The Problem: Usually, the office works in steps:

  1. Wait for all papers to arrive.
  2. Do the work.
  3. Wait for all results to be sent back.
    This is slow because Step 2 waits for Step 1 to finish completely.
    The Mozart Fix: Mozart uses a streaming approach.
  • Analogy: Imagine a sushi conveyor belt. As soon as the first piece of fish arrives, the chef starts cutting it. While the chef is cutting the first piece, the second piece of fish is already arriving on the belt. The chef never stops cutting, and the delivery truck never stops moving.
  • Mozart overlaps the "waiting for data" time with the "doing the work" time.

3. The "3.5D Wafer-Scale Chiplet" (The New Building)

The Problem: Traditional chips are flat (2D). You can't put enough experts on a flat surface without them being far apart.
The Mozart Fix: They built a 3D skyscraper made of small, modular blocks called "chiplets."

  • The Structure: Imagine a high-rise building where:
    • The Ground Floor is a giant switchboard (the Network-on-Package) that connects everything instantly.
    • The Floors are stacked vertically (3D). The "Memory" (the library of books) is stacked directly on top of the "Workers" (the experts).
  • The Benefit: Because the library is right on top of the worker's desk, they don't have to walk to the basement to get a book. They just reach up. This makes data access incredibly fast.

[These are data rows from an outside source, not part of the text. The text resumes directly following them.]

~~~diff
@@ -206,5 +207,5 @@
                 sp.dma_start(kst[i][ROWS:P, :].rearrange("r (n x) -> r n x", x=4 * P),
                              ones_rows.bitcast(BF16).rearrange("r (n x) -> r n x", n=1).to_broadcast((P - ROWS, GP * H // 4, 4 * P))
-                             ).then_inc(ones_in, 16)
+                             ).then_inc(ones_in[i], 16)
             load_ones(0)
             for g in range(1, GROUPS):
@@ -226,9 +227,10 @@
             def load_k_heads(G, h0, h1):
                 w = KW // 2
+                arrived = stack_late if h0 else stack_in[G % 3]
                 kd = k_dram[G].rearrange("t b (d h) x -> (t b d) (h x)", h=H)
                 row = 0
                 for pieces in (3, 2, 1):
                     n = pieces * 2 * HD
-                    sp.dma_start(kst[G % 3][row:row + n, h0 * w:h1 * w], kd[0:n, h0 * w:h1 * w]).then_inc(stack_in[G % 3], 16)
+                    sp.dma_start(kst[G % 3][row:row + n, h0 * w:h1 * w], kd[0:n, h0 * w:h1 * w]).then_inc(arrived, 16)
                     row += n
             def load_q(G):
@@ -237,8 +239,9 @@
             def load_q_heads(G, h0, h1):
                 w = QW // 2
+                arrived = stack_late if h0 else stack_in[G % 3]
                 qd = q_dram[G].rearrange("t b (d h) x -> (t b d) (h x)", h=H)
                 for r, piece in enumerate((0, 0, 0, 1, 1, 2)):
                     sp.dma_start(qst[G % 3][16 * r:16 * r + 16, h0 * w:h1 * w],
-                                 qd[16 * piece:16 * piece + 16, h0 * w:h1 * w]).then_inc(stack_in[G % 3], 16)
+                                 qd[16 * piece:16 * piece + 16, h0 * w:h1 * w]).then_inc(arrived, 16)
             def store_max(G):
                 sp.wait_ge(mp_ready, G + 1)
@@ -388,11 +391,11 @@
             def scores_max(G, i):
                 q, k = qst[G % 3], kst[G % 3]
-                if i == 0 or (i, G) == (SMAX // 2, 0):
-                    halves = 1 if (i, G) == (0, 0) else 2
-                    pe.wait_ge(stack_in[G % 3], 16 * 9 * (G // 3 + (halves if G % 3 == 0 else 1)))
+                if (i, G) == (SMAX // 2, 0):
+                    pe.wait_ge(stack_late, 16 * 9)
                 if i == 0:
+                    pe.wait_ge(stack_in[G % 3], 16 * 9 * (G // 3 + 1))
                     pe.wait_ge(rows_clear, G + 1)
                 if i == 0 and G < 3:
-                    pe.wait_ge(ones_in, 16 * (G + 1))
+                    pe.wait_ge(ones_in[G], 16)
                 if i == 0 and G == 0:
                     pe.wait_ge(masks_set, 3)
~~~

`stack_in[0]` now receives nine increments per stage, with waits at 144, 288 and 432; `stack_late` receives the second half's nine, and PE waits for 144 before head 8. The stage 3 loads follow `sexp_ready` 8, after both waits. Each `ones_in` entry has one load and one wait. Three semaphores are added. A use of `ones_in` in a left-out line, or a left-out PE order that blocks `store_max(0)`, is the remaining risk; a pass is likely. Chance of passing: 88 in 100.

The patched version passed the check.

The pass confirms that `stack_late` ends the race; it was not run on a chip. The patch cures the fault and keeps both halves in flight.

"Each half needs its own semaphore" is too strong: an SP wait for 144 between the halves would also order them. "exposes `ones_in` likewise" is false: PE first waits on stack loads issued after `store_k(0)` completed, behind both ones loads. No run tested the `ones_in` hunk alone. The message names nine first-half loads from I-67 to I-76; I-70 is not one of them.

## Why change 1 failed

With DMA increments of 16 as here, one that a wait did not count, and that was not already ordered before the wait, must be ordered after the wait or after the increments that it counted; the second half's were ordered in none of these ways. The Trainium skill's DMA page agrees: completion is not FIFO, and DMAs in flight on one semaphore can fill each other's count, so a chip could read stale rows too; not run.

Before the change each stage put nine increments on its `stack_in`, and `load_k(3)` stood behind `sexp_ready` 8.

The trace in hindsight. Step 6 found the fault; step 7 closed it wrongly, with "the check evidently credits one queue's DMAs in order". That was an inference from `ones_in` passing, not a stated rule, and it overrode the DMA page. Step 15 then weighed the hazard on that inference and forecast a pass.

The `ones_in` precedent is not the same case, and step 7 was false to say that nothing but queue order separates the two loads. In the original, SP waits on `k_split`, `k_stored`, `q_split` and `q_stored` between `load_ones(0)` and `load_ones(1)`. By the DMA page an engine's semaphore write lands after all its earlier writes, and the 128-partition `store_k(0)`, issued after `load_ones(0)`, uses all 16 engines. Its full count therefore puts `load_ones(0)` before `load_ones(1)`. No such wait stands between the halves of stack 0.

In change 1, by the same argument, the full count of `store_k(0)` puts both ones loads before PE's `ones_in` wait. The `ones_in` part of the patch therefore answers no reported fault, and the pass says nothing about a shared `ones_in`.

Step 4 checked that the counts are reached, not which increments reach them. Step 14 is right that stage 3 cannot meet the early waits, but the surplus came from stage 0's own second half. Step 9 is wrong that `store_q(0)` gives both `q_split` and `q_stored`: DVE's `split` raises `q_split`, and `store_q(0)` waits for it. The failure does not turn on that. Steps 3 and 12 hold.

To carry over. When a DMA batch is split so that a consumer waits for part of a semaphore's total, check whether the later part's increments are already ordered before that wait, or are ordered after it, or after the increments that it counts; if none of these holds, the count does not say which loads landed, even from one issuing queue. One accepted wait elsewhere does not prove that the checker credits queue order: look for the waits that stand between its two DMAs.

🏆 The Results: Why It Matters

When the researchers tested Mozart with three popular AI models (Qwen, OLMoE, and DeepSeek), the results were impressive:

  • Speed: It was 1.9x to 2.4x faster than current methods.
  • Efficiency: It used the computer's resources much better, meaning less wasted electricity and time.

🎯 The Takeaway

Mozart is like a genius architect who realized that the old way of building computer brains was inefficient. Instead of forcing a "team of specialists" to work in a generic, sprawling office, Mozart built a custom skyscraper where:

  1. Specialists who work together sit next to each other.
  2. Work flows like a conveyor belt so no one ever waits.
  3. The building is stacked vertically to keep everything close.

This allows us to train much smarter, larger AI models much faster, paving the way for the next generation of artificial intelligence.